Dataset extract:
——————

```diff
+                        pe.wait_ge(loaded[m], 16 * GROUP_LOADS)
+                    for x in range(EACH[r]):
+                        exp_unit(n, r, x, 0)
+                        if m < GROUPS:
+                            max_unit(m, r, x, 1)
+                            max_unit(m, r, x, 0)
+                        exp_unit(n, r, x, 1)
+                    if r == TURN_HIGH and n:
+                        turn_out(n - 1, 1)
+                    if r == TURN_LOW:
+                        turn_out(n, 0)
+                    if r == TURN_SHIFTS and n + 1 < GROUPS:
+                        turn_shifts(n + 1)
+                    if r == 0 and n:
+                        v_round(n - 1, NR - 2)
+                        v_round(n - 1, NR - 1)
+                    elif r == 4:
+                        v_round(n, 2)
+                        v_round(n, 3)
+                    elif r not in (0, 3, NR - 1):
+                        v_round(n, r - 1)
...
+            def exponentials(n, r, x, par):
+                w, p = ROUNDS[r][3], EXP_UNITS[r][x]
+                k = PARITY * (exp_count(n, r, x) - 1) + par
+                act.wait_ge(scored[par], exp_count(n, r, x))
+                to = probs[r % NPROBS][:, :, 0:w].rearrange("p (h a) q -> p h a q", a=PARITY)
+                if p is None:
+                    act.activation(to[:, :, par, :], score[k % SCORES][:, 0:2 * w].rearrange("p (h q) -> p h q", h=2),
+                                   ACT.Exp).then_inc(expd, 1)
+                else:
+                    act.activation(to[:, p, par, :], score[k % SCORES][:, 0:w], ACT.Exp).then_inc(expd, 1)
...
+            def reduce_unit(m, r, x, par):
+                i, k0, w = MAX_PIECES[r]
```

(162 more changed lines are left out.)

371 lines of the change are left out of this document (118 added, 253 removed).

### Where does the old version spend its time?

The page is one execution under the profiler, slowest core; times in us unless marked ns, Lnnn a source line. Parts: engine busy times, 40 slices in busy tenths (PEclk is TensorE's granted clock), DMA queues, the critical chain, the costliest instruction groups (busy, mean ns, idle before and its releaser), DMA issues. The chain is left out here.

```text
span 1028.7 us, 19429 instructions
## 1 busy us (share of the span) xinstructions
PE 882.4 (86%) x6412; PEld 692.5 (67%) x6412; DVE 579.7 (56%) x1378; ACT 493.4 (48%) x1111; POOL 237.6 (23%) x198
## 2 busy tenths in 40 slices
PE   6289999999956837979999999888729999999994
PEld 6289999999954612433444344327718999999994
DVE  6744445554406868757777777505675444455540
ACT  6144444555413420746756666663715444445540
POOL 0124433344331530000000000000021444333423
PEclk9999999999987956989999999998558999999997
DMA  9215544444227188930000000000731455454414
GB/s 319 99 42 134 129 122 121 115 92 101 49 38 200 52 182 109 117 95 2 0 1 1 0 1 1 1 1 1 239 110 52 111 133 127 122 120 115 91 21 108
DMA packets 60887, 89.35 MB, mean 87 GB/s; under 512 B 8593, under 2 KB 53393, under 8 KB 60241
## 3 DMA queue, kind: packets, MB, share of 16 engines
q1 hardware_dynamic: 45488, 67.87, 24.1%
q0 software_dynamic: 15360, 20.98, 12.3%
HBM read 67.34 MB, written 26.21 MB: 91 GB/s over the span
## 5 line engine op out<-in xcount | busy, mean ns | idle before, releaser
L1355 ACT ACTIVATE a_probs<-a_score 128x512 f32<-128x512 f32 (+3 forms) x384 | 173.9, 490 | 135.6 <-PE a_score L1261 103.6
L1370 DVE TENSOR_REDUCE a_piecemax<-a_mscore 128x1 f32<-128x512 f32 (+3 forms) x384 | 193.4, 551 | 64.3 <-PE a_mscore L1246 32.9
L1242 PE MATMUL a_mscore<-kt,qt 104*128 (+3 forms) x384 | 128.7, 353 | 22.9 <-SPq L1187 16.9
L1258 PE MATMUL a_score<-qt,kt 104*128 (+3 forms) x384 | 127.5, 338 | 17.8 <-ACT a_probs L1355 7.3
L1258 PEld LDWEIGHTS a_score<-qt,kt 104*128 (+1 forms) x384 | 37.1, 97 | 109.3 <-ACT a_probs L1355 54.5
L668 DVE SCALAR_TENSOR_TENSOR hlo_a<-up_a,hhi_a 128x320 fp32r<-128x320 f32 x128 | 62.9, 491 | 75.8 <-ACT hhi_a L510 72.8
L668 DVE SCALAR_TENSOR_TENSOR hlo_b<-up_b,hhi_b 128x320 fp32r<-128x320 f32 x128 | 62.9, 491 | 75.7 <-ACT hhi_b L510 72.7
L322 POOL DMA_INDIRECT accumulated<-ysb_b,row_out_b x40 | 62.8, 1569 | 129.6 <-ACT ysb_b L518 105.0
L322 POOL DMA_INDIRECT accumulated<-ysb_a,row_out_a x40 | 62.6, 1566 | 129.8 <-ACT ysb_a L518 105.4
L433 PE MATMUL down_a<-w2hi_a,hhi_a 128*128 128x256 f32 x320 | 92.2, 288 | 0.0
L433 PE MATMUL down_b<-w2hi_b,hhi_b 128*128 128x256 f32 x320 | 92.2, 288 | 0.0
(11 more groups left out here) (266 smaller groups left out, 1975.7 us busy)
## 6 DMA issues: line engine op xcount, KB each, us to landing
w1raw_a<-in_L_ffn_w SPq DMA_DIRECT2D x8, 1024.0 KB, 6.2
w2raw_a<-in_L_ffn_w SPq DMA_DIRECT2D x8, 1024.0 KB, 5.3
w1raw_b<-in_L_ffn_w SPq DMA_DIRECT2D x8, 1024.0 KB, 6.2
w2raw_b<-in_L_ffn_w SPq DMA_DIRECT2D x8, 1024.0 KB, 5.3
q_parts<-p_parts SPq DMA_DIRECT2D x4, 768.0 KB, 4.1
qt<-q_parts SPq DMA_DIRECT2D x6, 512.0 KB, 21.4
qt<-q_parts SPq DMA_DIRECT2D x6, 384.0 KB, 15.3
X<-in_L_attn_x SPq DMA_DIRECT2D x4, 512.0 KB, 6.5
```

——————

Problem statement: Extract, from the listing above, every line where the string "PEld" occurs.

Task answer:
PE 882.4 (86%) x6412; PEld 692.5 (67%) x6412; DVE 579.7 (56%) x1378; ACT 493.4 (48%) x1111; POOL 237.6 (23%) x198
PEld 6289999999954612433444344327718999999994
L1258 PEld LDWEIGHTS a_score<-qt,kt 104*128 (+1 forms) x384 | 37.1, 97 | 109.3 <-ACT a_probs L1355 54.5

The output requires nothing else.